Before I could answer, the door to the building burst open, and Incubi flooded into the parking lot, bellowing with rage and bloodlust as they ran toward us. None of them were armed from what I could see, and most were dressed in work clothes – suits and ties, blouses with slacks or skirts. But that’s where the similarity to normal office workers ended.
Some resembled animals – mammals, reptiles, avians, sea creatures, insects, or bizarre combinations thereof. Others looked as if they’d started life as inanimate objects – wood, stone, metal, glass, plastic… Some defied easy description, forms and faces so distorted, the human eye could barely make sense of them. They shouted, roared, and shrieked as they came rushing toward us, hands, talons, claws, paws, and assorted other appendages raised and ready to do some damage.
Jinx gripped the handle of Cuthbert Junior so tight I feared the wood would splinter. He looked at me, and his grin should’ve turned my guts to ice, but it didn’t.
“Now
this
is more like it!” he said.
I was already holding my trancer, and with my other hand, I drew my M-blade. I grinned back.
“First one to draw blood wins,” I said.
Russell shook his head. His mustache and beard were tacky with blood, but his nose had stopped bleeding. “I swear, sometimes I don’t know which one of you is scarier.”
Bloodshedder gave a snort of agreement.
I turned to Abe, Maggie, and Connie. “You three should get in the Deathmobile.
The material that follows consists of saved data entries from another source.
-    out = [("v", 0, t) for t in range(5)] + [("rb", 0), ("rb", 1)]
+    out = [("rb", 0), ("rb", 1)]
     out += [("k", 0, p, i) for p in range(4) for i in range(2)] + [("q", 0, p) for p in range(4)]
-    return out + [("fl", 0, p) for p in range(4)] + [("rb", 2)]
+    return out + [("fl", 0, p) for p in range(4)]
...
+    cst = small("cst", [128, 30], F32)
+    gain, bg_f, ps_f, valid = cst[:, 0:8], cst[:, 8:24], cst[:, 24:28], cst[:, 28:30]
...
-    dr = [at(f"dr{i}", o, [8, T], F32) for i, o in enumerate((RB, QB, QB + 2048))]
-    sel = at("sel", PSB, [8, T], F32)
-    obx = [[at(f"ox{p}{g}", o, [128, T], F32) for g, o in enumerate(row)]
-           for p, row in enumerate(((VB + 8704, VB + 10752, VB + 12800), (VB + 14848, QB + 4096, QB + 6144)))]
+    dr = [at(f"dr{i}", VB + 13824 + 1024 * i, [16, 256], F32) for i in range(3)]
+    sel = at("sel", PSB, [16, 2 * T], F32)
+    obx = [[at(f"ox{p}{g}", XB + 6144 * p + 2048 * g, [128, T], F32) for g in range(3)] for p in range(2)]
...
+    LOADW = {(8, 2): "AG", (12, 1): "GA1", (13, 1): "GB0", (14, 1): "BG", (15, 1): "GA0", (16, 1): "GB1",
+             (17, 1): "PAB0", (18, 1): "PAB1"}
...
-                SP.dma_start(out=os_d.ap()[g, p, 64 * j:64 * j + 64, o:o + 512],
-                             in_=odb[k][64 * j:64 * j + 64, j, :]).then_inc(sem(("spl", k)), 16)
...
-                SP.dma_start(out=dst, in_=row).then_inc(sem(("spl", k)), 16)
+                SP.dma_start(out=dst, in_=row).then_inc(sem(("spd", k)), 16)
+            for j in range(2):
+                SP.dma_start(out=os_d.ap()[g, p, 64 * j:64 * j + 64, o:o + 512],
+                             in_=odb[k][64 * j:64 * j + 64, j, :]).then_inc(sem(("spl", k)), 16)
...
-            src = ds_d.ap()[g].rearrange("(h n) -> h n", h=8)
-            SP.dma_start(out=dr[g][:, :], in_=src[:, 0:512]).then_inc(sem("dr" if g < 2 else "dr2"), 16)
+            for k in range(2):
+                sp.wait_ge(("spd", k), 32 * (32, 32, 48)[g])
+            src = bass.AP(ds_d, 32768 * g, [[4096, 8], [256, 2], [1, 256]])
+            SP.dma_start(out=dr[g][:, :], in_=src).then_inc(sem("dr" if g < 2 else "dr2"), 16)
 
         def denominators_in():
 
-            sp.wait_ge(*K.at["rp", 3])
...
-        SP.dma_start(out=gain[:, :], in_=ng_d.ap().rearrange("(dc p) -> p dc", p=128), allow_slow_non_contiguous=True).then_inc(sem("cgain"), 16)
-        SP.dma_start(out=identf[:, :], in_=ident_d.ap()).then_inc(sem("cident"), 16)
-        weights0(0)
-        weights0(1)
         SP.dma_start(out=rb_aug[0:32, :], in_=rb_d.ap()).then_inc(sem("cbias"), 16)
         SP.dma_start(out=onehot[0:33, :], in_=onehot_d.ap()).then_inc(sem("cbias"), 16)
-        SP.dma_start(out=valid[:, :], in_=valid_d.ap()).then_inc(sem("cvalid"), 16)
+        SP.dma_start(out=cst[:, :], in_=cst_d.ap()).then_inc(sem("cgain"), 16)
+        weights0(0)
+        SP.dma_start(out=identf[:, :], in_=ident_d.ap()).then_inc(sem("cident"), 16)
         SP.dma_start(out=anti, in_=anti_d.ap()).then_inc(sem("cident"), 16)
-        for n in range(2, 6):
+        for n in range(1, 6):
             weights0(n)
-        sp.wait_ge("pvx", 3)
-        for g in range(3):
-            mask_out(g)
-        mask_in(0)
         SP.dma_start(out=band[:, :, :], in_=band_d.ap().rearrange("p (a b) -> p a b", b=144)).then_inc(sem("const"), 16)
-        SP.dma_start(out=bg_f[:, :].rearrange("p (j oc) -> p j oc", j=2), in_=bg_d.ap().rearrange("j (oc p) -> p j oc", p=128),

You’ll be safer there.”
I hope,
I added mentally.
The hearse was almost completely repaired by now, and Connie climbed into the driver’s seat.
“Lousy bastards think they can hurt my baby,” she muttered. She revved the engine a couple times, her face a mask of anger and determination.
Before Abe and Maggie could get in, the Darkness said, “Don’t worry. I’ll protect them.”
I nodded. I wasn’t about to argue with the Darkness.
Jinx and I exchanged a last look, and then we sprinted toward the oncoming Incubi, with Russell, Bloodshedder, Cancer Jack, and Lizzie Longlegs at our sides.
What happened after that was a blur. I fired my trancer and cut with my M-blade, while Jinx swung his sledgehammer like a berserker in clown-white makeup. Acid sprayed from his boutonnière as if of its own accord, striking attacking Incubi in the face and causing them to back off, screaming in agony. My earlier weariness and muzzy-headedness were gone, swept away by surging adrenaline. I felt strong, fast, and, most important of all, focused.
Russell wielded his rapier to devastating effect, the M-sword far stronger and sharper than any steel blade could ever be. For good measure, he held a trancer in his other hand and blasted those Incubi his sword couldn’t reach.
Bloodshedder did what she specialized in, tearing into Incubi with teeth and claws and swinging her spiked tail like a mace. Cancer Jack shot jets of fire from his newly grown cigarette fingers, setting Incubi aflame, and he spewed toxic smoke from his mouth, causing Incubi to gag and choke. Lizzie Longlegs was putting her curved blades to good use, slicing and dicing opponents with maniacal glee.
Maggie and Abe stood close together, Abe with his arm around her shoulders. The Darkness stood in front of them, broadcasting waves of terror at anyone who approached. Whenever an Incubus managed to resist his fear-casting and came rushing toward him, he opened his robe to reveal an endless expanse of Nothingness inside. The lucky Incubi were able to turn aside at the last instant, fall to the ground, and curl into a fetal position, sobbing and shivering. The unlucky ones were unable to stop – and they fell into the void contained within the Darkness, their screams growing fainter the farther into Nothing they traveled.